--- TASK ---
The listing below contains a span that opens with the line containing "-277,8 +277,9 @@" and closes with the line containing "wait is met.". Return that span exactly.

=======

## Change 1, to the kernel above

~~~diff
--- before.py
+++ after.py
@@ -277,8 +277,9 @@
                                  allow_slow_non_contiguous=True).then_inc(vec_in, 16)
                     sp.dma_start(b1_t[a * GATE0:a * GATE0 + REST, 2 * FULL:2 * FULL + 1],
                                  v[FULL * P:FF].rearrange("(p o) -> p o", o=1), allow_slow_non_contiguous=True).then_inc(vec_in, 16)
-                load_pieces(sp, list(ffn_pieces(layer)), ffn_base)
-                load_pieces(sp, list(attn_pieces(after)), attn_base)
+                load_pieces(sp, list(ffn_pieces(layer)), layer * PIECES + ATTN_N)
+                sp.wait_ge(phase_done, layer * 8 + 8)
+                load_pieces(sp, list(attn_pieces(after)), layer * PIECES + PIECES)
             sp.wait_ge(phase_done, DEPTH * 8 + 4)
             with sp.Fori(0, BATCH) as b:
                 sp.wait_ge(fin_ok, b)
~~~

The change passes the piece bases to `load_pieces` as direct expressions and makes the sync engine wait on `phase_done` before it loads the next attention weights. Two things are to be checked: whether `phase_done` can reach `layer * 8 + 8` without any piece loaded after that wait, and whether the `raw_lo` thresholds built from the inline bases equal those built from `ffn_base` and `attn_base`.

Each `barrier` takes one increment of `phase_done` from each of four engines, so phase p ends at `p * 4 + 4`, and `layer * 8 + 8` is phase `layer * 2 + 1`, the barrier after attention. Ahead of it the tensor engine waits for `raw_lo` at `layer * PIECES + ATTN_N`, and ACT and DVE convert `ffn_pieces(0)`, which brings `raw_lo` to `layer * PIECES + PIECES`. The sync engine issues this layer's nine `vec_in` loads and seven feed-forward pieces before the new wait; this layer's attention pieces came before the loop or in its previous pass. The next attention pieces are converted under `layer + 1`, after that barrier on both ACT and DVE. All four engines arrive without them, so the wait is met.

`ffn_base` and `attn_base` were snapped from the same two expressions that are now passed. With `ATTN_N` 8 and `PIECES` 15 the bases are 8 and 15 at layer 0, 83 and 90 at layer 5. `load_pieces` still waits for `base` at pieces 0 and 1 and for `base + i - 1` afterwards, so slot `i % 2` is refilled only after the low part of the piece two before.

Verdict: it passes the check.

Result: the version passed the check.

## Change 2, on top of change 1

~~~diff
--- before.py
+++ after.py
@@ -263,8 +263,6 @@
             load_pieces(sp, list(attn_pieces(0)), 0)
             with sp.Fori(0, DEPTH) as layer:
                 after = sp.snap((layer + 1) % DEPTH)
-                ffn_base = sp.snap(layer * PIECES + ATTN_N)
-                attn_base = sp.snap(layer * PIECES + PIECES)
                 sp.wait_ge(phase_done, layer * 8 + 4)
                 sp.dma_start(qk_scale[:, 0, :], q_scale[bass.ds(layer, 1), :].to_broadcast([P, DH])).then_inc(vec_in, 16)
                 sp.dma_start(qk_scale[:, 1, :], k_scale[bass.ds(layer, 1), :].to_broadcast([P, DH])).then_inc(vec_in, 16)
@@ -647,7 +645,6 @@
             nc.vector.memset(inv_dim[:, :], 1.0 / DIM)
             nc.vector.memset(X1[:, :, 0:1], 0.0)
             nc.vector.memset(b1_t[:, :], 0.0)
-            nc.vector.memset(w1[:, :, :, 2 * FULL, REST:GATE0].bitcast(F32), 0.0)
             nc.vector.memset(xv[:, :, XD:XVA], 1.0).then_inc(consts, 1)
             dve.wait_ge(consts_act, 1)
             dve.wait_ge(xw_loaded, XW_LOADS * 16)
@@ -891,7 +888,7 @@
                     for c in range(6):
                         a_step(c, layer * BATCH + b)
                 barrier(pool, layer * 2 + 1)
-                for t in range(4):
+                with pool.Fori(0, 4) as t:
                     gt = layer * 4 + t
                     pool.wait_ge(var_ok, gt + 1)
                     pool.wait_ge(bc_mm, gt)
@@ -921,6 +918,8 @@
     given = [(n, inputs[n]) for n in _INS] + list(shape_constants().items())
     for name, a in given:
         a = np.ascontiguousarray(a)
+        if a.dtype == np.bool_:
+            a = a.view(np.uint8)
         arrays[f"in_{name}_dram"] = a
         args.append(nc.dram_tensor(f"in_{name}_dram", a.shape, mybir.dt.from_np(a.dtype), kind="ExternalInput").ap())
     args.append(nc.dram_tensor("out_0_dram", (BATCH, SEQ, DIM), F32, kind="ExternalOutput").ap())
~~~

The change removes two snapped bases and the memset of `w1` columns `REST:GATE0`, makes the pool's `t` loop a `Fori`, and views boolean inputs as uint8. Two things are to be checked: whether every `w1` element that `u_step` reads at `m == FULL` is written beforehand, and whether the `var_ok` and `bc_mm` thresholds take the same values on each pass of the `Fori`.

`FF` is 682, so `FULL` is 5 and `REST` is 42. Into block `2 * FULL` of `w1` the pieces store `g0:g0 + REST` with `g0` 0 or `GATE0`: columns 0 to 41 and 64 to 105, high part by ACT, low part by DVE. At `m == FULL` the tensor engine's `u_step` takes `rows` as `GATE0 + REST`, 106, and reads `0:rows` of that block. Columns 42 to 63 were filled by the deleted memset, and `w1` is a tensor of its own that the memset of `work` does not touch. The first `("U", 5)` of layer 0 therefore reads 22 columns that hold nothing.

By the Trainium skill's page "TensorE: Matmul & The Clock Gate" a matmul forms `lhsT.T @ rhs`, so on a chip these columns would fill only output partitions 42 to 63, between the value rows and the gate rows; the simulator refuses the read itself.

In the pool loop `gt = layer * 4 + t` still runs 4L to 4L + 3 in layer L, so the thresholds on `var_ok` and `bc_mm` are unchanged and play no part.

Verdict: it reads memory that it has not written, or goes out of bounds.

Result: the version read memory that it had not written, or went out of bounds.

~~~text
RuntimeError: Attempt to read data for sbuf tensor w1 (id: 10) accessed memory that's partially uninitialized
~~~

=======

--- RESULT BELOW ---
@@ -277,8 +277,9 @@
                                  allow_slow_non_contiguous=True).then_inc(vec_in, 16)
                     sp.dma_start(b1_t[a * GATE0:a * GATE0 + REST, 2 * FULL:2 * FULL + 1],
                                  v[FULL * P:FF].rearrange("(p o) -> p o", o=1), allow_slow_non_contiguous=True).then_inc(vec_in, 16)
-                load_pieces(sp, list(ffn_pieces(layer)), ffn_base)
-                load_pieces(sp, list(attn_pieces(after)), attn_base)
+                load_pieces(sp, list(ffn_pieces(layer)), layer * PIECES + ATTN_N)
+                sp.wait_ge(phase_done, layer * 8 + 8)
+                load_pieces(sp, list(attn_pieces(after)), layer * PIECES + PIECES)
             sp.wait_ge(phase_done, DEPTH * 8 + 4)
             with sp.Fori(0, BATCH) as b:
                 sp.wait_ge(fin_ok, b)
~~~

The change passes the piece bases to `load_pieces` as direct expressions and makes the sync engine wait on `phase_done` before it loads the next attention weights. Two things are to be checked: whether `phase_done` can reach `layer * 8 + 8` without any piece loaded after that wait, and whether the `raw_lo` thresholds built from the inline bases equal those built from `ffn_base` and `attn_base`.

Each `barrier` takes one increment of `phase_done` from each of four engines, so phase p ends at `p * 4 + 4`, and `layer * 8 + 8` is phase `layer * 2 + 1`, the barrier after attention. Ahead of it the tensor engine waits for `raw_lo` at `layer * PIECES + ATTN_N`, and ACT and DVE convert `ffn_pieces(0)`, which brings `raw_lo` to `layer * PIECES + PIECES`. The sync engine issues this layer's nine `vec_in` loads and seven feed-forward pieces before the new wait; this layer's attention pieces came before the loop or in its previous pass. The next attention pieces are converted under `layer + 1`, after that barrier on both ACT and DVE. All four engines arrive without them, so the wait is met.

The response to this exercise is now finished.